James Steinberg, US deputy secretary of state in the Obama administration from 2009 to 2011, said that a tariff reprieve would need to be part of a broader rapprochement.

A tariff rollback “would make sense, but I don't think it will work if the framework is, we're suspending them till January, while we try to get [the two economies stabilised], and then we're going to put them back in again”, Steinberg, now a professor of international relations at Syracuse University’s Maxwell School, explained.

“If you go back to the fundamental insights of what happened in the 1930s at the outset of the depression, it wasn't just a temporary halt in trade protectionism that came about as people realised what the crisis was; it was a fundamental rethink towards a much more open cooperative liberal trading regime,” he said.

Steinberg and Gutierrez both signed the statement urging cooperation, along with foreign policy luminaries from both US parties including Madeleine Albright, secretary of state in the Clinton administration.

Also signing were critics of China’s development under President Xi Jinping like Elizabeth Economy, a senior fellow of Asia studies at the New York-based Council on Foreign Relations.

Proponents of engagement, though, are up against a rising tide of anger among US lawmakers and some members of the Trump administration who instead are looking to bear down on China further.

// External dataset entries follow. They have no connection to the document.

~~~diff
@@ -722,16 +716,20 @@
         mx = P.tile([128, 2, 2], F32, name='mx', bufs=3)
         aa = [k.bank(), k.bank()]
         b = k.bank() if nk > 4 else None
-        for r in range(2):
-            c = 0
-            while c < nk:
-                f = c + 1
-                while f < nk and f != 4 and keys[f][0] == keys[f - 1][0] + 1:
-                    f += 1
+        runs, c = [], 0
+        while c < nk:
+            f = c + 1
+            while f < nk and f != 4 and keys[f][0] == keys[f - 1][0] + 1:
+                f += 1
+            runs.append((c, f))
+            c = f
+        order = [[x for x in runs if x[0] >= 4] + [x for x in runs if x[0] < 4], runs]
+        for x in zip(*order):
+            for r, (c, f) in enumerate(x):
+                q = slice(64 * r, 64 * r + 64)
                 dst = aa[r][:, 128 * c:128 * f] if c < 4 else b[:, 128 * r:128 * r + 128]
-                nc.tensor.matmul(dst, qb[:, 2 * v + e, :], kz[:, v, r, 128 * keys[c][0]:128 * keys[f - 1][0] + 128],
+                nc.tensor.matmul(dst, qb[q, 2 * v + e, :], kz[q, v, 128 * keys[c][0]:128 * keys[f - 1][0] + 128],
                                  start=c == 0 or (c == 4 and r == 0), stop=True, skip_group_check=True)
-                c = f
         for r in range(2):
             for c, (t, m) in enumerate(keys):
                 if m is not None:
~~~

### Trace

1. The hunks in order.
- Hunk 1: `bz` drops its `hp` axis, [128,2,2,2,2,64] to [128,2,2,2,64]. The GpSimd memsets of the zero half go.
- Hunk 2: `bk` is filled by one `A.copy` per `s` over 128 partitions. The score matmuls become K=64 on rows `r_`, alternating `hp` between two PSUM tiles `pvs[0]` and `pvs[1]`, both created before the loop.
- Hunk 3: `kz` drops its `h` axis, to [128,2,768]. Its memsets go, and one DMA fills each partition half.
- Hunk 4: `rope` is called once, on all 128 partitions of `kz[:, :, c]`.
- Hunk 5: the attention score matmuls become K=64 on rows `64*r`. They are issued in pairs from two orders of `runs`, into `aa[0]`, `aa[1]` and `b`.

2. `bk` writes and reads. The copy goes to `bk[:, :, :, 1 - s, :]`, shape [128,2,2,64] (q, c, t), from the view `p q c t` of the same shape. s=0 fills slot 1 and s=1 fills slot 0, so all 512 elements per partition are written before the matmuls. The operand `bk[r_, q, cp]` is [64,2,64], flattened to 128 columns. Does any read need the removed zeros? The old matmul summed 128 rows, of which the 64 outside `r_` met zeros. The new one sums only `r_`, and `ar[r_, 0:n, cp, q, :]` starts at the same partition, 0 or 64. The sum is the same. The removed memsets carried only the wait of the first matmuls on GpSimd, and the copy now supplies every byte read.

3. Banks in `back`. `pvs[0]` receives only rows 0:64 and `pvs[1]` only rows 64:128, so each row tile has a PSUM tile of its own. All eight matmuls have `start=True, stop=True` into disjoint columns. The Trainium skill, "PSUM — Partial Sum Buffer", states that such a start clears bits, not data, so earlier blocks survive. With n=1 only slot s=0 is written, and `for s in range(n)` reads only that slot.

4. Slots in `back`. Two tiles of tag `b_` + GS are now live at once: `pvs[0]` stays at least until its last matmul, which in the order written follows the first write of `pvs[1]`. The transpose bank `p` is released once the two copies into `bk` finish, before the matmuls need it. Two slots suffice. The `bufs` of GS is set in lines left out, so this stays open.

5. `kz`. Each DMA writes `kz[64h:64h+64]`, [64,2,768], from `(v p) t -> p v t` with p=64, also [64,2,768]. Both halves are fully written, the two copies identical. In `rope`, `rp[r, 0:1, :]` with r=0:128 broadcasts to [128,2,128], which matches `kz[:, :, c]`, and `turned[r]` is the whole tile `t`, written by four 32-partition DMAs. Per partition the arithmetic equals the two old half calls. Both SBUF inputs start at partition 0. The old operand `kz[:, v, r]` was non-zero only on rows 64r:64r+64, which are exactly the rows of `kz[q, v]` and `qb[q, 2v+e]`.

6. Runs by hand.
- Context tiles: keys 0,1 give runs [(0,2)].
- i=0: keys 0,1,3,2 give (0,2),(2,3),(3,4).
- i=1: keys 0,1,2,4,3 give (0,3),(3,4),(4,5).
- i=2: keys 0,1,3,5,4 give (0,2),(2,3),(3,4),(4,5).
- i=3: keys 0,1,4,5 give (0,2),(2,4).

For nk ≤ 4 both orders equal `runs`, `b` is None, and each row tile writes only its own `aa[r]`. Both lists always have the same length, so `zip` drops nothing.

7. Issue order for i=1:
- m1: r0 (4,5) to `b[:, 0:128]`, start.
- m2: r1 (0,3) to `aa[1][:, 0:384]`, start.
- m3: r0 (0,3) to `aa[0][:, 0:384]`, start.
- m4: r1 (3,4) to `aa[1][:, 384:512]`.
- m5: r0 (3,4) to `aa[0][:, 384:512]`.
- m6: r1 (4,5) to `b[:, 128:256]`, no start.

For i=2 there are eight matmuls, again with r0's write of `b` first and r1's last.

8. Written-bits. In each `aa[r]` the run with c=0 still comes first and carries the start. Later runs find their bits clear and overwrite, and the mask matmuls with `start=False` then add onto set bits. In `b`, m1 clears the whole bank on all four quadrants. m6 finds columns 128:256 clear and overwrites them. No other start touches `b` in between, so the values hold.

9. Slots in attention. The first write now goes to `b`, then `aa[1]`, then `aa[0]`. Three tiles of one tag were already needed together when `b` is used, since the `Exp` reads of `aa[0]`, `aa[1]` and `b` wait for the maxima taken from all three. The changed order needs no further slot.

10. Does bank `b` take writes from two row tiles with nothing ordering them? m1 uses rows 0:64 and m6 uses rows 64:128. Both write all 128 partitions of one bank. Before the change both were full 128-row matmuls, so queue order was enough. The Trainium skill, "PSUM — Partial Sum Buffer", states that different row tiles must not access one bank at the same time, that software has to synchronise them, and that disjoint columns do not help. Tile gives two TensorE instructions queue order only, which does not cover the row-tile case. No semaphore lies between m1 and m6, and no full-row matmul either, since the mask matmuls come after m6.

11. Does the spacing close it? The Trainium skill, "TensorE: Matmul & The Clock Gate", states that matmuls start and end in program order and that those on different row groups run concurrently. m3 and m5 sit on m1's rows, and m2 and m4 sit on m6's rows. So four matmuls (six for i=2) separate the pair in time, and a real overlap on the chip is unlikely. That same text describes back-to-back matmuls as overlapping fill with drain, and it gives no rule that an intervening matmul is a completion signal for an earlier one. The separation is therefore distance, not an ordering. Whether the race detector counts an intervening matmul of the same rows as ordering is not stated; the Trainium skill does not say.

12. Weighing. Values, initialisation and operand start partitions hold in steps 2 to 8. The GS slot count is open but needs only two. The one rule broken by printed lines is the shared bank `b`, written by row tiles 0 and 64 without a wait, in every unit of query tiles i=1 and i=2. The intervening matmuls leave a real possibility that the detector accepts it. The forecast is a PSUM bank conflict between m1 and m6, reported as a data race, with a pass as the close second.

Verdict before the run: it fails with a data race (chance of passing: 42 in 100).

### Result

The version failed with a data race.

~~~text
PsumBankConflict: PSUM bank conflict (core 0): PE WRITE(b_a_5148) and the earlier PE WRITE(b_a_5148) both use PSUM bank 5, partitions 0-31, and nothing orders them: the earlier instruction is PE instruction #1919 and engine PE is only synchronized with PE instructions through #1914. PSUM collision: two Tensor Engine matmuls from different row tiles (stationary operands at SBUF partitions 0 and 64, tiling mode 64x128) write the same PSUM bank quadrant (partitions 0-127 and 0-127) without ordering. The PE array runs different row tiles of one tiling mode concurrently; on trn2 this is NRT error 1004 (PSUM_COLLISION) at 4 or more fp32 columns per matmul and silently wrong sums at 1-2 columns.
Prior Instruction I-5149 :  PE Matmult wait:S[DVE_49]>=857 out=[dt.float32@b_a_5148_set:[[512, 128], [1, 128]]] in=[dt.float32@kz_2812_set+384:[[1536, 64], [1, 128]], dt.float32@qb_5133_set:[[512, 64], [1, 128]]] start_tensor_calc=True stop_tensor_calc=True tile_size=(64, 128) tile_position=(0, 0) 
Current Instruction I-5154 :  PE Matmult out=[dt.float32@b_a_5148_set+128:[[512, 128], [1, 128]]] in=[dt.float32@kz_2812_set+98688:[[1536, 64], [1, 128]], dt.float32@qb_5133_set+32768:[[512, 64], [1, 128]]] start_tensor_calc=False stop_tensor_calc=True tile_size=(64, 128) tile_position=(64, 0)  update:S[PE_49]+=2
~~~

Last week, Peter Navarro, the White House director of trade and manufacturing policy and one of the Trump administration’s leading China hawks, used the daily White House coronavirus briefing to revive rhetoric that had been heard during the trade war with Beijing.

“The key here is having advanced manufacturing on US soil that can leapfrog other countries so we don't have to worry about competing against cheap sweatshop labour, lax environmental regulations, different tax regimes and massive subsidies of foreign governments who are actually directly attacking our industrial base,” Navarro said, without specifically mentioning China.

On Monday, Senator Rick Scott, Republican of Florida, speaking of the World Health Organisation, said on Fox News that the “WHO should be held accountable for helping Communist China lie about the coronavirus”.

Last week, Senator Marco Rubio, also a Florida Republican, released a statement condemning the “WHO’s current leadership, who have regularly demonstrated their servility to the Chinese Communist Party”.

Steinberg noted that Trump had pulled back from some of his more strident anti-China rhetoric, especially his use of “Chinese virus” to describe the coronavirus– a sign, Steingberg said, that some in his administration are inclined to be more cooperative with Beijing in trying to halt the pandemic.

Steinberg said that Trump’s more recent positive tone towards Xi showed the influence of the less dogmatic officials in his orbit, including Treasury Secretary Stephen Mnuchin and Trump’s son-in-law and special adviser Jared Kushner.

“To the extent there are different views in the administration,” Steinberg said, “the seriousness of this crisis allows you to move off some of the ideological posturing to a much more realistic understanding that we have a shared fate here”.